Тихо было в операционной. Санитарки, «наши птички» хлопотливые, сидели в углу притихшие, словно опасаясь обычной своей болтовней нарушить значительность происходящего.
Шприц за шприцем наполнялась ванночка, – около литра крови откачал доктор Арутюнов из плевры Травникова. Одновременно в его вену шла свежая кровь. Лена сказала негромко:
– Кажется, дыхание выравнивается.
С каждой минутой становилось все заметней: раненый оживал. Появился пульс, освободилось от тяжких хрипов и перебоев дыхание.
В тот же день, спустя несколько часов, Травникова прооперировали. При свете керосиновых ламп (две лампы держали над столом санитарки Дроздова и Пичугина) хирург Арутюнов обнажил легкое Травникова, уснувшего под эфирным наркозом, и извлек крупный осколок мины. Долго, тщательно сшивал поврежденные сосуды. Лена Бирюля помогала ему.
Вечер выдался сравнительно тихий. Погромыхивала артиллерия выше по Свири, где-то в районе Лодейного Поля, у Подпорожья, где финны вцепились в плацдарм на левом берегу, и выбить их оттуда не удавалось. А тут, при впадении Свири в Ладожское озеро, на удерживаемом 3-й бригадой морпехоты пятачке на правом берегу, пушки помалкивали. Только строчили пулеметы на передке – вели беспокоящий огонь.
У Плещеева недавно произошел неприятный разговор. В землянке комбата его допрашивал бригадный особист, майор с буденновскими усами на вытянутом лице – черная горизонталь на бледной вертикали. Особиста интересовало, как получилось, что боец Владлен Савкин не вернулся из рейда, ни живой, ни убитый. Что мог ответить Плещеев на строгие вопросы?
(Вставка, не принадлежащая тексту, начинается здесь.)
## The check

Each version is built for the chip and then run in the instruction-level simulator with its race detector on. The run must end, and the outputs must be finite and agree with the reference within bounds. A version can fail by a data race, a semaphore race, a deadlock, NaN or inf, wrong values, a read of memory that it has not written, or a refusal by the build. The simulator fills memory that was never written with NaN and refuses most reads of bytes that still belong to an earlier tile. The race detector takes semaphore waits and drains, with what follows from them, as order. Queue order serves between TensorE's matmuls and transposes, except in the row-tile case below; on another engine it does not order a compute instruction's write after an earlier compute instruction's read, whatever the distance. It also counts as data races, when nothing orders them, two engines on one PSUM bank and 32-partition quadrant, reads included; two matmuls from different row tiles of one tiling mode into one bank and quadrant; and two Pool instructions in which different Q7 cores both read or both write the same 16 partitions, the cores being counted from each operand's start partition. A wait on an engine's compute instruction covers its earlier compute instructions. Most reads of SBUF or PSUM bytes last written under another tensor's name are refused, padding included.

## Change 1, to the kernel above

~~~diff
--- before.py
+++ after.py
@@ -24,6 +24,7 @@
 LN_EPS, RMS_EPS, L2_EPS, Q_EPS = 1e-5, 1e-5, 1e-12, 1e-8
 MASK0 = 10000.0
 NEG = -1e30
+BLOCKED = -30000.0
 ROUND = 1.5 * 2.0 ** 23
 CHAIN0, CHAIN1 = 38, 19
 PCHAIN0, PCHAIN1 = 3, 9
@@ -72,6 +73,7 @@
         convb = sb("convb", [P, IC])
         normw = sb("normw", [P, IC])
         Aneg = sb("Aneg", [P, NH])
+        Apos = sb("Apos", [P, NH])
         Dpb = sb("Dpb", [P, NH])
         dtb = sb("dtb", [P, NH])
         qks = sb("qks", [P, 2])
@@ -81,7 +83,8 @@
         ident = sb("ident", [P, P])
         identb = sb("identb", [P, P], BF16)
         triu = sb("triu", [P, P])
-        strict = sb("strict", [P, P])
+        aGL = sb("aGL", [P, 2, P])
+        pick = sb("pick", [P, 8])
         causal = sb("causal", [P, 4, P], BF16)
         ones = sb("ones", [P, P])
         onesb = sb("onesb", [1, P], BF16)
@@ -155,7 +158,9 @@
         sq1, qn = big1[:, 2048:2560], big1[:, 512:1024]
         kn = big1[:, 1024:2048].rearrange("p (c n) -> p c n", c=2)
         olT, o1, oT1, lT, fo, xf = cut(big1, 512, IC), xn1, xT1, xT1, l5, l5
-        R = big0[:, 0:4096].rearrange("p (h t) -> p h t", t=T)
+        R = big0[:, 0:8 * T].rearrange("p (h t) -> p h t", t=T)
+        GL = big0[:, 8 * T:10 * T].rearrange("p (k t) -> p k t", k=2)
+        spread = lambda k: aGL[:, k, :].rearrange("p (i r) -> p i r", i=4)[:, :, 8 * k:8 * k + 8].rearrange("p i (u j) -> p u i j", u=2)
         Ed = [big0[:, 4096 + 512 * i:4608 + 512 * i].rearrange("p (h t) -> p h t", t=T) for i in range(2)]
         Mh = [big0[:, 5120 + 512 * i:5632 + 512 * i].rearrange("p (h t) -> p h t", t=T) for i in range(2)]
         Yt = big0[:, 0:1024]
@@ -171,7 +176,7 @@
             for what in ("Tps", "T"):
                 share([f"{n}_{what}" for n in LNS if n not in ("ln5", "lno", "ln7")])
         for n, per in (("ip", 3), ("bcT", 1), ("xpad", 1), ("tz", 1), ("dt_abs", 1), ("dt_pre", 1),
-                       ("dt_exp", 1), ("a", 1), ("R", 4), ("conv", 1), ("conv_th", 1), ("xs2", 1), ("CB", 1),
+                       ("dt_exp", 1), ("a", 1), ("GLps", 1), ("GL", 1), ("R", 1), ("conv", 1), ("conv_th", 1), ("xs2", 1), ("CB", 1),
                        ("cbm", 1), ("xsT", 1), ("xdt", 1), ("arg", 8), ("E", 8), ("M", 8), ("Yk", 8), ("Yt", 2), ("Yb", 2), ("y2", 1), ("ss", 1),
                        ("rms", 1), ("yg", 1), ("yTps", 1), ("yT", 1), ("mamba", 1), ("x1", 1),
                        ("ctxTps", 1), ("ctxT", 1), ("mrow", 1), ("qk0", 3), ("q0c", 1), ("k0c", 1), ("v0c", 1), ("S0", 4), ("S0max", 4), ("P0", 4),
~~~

Бой шел под утро, в темном лесу, команды – передвинуться, начать отход – отдавались голосом… если ты ранен, то можешь и не услышать…
– А если не ранен, а притаился? – прервал его особист.
– То есть как? – выдохнул Плещеев. – Что это значит?
– Это значит, ждал конца боя, чтобы сдаться в плен.
– Да вы что, товарищ майор! – Плещеев, ошеломленный, вскочил со скамьи.
На столе, сколоченном из неструганных досок, заколебался огонек коптилки в узком горле сплющенной снарядной гильзы.
– Сядьте, Плещеев, – сказал особист и постучал пальцем по столу. – Что вы знаете о Савкине?
– Ну, знаю, что у него отец военный инженер, полковник…
– Про отца нам известно. О самом Савкине – что знаете, как помкомвзвода? О его настроениях.
– О настроениях? Ну, ничего такого… Нормальный боец. Скрытный немного. Молчаливый.
– А-а, скрытный. То-то и оно. – Опять постучал майор по столу. – Нам известно, что у Савкина были высказывания.
– Какие высказывания?
– Что у финнов тут, на Свири, линия не слабее, чем линия Маннергейма в финскую войну.
Плещеев пожал плечами. Чего он, майор особого отдела, привязался к нему? Он, Плещеев, не обязан прислушиваться, о чем говорят между собой бойцы взвода. Настроения!
– Настроение, товарищ майор, – сказал он, щуря глаза на коптилку, – во взводе нормальное. Мы знаем обстановку. Знаем, что не даем немцам и финнам замкнуть второе кольцо окружения Питера. Об этом и высказываемся…
– Если завтра, – опять прервал его особист, – по финскому радио услышим Савкина, как он зовет советских бойцов в плен, так разговор у нас, Плещеев, будет другой.
С этими словами особист, надвинув шапку на брови, вылез из землянки. Плещеев, расстроенный неприятным разговором, спросил у командира батальона разрешения выйти. Комбат, не проронивший при разговоре-допросе ни слова, сказал:
– Сядь, Плещеев. – Протянул пачку «Беломора». – Закуривай.
«Беломор», конечно, папиросы хорошие, но что-то не получалось у Плещеева удовольствия от первых затяжек.